Data entries
------------------------------------------------

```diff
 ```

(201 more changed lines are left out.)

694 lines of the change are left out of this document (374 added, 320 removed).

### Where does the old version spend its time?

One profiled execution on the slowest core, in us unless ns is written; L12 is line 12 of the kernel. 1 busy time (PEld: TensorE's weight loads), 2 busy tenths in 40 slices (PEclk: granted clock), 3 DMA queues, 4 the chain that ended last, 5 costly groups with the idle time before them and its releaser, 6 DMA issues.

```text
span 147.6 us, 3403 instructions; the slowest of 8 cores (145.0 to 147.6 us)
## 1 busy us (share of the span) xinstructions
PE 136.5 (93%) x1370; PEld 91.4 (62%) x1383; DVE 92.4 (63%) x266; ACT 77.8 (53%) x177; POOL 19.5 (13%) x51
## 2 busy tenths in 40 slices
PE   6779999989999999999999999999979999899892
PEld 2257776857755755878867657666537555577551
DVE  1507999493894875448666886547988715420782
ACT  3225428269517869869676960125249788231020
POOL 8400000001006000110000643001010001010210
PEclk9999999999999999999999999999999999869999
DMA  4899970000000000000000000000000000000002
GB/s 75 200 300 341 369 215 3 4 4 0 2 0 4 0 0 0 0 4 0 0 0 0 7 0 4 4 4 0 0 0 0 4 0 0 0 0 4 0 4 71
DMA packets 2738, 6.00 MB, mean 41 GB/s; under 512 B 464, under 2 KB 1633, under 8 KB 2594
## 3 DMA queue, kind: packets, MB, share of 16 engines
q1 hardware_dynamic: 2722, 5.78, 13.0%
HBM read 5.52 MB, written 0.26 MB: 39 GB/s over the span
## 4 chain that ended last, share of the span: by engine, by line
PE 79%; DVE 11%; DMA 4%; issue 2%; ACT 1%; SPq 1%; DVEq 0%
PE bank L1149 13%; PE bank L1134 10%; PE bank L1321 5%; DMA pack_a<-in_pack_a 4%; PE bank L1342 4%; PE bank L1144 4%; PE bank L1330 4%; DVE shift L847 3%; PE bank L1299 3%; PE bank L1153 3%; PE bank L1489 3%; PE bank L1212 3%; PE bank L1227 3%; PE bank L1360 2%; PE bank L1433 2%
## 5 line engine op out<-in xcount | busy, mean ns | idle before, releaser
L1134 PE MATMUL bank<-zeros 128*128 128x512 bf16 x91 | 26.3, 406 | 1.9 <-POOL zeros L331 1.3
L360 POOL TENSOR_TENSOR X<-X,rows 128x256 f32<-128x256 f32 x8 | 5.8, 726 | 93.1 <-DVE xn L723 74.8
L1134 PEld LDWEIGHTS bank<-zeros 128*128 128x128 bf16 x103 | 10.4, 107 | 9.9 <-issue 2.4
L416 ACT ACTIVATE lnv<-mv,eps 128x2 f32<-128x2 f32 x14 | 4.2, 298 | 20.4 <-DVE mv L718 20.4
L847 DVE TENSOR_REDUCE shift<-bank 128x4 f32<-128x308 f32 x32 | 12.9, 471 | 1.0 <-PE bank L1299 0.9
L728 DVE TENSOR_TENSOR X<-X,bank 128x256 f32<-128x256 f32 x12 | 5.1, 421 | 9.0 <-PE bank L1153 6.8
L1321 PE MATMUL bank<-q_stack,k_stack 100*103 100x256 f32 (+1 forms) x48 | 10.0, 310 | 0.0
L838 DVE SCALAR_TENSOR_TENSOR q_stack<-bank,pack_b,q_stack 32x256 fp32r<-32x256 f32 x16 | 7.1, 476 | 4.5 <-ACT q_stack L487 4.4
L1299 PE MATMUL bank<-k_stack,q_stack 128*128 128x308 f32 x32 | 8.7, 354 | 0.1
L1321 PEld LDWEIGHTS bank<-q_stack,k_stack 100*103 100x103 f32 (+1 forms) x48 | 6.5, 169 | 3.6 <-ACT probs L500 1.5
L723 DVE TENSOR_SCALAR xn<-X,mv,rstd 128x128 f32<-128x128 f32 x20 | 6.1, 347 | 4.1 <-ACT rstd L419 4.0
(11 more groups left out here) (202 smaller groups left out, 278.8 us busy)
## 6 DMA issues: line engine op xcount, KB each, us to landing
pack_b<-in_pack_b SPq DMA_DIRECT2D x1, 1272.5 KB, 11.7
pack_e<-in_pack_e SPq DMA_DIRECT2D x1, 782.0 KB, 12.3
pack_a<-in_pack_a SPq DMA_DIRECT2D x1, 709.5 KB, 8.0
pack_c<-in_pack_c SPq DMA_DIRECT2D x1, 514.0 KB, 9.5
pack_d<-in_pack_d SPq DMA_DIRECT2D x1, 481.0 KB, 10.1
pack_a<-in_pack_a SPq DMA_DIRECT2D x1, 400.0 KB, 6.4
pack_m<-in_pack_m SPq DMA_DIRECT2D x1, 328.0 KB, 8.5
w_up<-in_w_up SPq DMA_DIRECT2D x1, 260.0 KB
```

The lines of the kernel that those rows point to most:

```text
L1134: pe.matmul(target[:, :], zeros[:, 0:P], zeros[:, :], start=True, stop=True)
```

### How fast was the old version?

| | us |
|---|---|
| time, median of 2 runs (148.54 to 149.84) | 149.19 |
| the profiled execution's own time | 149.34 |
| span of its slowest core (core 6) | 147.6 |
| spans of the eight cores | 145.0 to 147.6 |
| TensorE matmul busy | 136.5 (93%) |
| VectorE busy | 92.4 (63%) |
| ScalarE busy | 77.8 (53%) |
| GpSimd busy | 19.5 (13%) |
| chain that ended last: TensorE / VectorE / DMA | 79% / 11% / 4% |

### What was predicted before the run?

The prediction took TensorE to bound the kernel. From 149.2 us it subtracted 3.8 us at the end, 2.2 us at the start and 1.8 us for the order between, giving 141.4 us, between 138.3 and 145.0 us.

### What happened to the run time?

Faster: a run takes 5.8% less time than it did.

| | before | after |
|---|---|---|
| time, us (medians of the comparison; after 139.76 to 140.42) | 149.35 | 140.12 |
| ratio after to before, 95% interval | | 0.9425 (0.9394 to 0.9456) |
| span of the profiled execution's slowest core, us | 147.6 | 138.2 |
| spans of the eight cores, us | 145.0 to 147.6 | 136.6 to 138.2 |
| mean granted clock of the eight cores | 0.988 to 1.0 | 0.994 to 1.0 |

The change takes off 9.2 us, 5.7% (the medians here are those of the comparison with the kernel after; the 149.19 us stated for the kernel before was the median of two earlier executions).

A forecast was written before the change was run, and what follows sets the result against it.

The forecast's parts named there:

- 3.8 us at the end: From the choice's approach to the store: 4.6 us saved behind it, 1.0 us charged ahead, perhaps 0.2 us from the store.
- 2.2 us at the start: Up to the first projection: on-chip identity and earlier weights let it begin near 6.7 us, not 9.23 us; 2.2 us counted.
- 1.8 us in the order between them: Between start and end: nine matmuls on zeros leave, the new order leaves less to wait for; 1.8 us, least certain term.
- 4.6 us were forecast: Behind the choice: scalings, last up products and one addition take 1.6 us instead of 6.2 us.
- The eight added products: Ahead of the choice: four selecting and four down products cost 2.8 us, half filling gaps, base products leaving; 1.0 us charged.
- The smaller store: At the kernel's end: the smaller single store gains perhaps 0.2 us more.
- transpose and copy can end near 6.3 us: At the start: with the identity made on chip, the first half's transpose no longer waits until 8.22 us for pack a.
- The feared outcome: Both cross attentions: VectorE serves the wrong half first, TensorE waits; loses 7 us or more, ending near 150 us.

------------------------------------------------

Check each line above for "between" and return the ones that have it.

* WRITTEN ANSWER:
The prediction took TensorE to bound the kernel. From 149.2 us it subtracted 3.8 us at the end, 2.2 us at the start and 1.8 us for the order between, giving 141.4 us, between 138.3 and 145.0 us.
- 1.8 us in the order between them: Between start and end: nine matmuls on zeros leave, the new order leaves less to wait for; 1.8 us, least certain term.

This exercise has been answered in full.